- _ASSIGNMENT_:
Among the entries, which lines carry the string "whether"? Copy every one.

(Data excerpts)

━━━━━━━━━━━━━━━━━━━━━━━━━━━━━━

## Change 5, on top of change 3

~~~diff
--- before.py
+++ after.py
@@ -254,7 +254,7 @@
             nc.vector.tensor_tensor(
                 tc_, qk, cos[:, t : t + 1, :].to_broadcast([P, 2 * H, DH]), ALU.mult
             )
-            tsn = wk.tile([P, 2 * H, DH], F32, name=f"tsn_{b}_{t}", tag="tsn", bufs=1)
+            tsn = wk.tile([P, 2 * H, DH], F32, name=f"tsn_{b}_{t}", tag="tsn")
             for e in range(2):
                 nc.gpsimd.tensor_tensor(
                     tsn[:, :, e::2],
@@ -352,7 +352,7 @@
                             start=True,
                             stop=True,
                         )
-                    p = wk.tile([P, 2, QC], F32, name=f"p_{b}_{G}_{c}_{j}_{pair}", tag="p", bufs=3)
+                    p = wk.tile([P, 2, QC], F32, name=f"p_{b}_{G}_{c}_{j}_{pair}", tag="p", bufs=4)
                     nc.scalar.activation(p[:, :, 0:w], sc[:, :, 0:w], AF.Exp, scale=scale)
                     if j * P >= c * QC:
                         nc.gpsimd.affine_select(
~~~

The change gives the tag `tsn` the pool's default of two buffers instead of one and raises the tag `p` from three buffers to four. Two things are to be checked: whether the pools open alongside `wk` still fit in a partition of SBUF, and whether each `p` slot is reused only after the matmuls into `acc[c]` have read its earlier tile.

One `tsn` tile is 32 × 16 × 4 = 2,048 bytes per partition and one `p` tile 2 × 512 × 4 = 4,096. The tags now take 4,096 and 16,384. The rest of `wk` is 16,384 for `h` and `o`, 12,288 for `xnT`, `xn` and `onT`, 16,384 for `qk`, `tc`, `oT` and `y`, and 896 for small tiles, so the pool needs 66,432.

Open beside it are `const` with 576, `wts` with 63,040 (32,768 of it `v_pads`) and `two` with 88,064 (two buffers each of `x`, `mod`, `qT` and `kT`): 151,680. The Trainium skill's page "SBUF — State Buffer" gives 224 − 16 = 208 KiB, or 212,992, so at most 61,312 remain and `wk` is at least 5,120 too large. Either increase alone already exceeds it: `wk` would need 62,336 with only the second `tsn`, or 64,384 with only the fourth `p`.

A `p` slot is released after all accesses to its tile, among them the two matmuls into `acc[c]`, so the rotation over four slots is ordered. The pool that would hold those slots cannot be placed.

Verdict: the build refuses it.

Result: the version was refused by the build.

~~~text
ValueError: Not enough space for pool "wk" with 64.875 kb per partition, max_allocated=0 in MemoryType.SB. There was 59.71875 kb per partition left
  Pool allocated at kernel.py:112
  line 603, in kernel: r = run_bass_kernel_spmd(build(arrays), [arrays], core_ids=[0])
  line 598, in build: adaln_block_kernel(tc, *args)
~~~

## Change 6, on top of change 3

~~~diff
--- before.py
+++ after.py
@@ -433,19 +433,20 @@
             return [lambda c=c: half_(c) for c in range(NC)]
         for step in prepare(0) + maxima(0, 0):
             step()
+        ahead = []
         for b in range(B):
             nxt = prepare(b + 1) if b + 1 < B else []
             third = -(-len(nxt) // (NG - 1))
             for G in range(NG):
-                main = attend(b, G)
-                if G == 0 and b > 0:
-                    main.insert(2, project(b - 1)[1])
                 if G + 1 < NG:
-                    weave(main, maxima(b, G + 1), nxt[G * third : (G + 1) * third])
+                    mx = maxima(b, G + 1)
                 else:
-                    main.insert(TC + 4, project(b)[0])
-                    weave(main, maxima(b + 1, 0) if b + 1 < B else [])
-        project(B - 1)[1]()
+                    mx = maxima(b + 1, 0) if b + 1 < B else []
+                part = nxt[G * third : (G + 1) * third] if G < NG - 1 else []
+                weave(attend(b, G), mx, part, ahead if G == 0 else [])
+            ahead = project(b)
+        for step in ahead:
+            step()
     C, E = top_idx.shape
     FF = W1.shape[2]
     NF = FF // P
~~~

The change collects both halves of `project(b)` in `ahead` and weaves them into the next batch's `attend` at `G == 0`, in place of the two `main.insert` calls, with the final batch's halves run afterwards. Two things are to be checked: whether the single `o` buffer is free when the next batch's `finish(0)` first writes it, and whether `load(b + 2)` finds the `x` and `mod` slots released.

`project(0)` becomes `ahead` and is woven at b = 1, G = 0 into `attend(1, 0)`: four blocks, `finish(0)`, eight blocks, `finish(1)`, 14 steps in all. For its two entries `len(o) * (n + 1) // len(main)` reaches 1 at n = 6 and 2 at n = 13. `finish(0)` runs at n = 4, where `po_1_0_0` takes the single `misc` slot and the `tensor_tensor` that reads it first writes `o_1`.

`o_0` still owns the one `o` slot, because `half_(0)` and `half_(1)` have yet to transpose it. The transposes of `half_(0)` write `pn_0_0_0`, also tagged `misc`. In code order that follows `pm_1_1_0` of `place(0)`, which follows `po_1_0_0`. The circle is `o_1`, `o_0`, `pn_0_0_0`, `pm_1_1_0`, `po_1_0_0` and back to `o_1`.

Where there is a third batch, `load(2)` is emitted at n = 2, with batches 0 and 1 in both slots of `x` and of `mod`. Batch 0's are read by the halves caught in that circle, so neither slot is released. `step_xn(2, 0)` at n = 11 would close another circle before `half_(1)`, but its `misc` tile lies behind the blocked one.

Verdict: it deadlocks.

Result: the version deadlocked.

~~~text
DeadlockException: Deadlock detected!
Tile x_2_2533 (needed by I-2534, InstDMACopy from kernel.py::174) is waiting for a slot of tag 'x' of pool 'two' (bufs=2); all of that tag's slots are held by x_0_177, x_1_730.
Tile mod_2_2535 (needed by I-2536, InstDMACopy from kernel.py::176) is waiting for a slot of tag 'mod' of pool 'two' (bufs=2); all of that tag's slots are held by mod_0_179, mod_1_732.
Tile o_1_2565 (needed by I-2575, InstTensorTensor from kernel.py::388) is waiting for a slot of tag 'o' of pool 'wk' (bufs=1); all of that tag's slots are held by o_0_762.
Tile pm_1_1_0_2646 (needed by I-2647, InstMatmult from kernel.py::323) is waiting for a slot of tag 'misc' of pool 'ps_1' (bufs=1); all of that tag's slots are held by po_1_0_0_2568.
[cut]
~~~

━━━━━━━━━━━━━━━━━━━━━━━━━━━━━━

- _ANSWER TO THIS TASK_:
The change gives the tag `tsn` the pool's default of two buffers instead of one and raises the tag `p` from three buffers to four. Two things are to be checked: whether the pools open alongside `wk` still fit in a partition of SBUF, and whether each `p` slot is reused only after the matmuls into `acc[c]` have read its earlier tile.
The change collects both halves of `project(b)` in `ahead` and weaves them into the next batch's `attend` at `G == 0`, in place of the two `main.insert` calls, with the final batch's halves run afterwards. Two things are to be checked: whether the single `o` buffer is free when the next batch's `finish(0)` first writes it, and whether `load(b + 2)` finds the `x` and `mod` slots released.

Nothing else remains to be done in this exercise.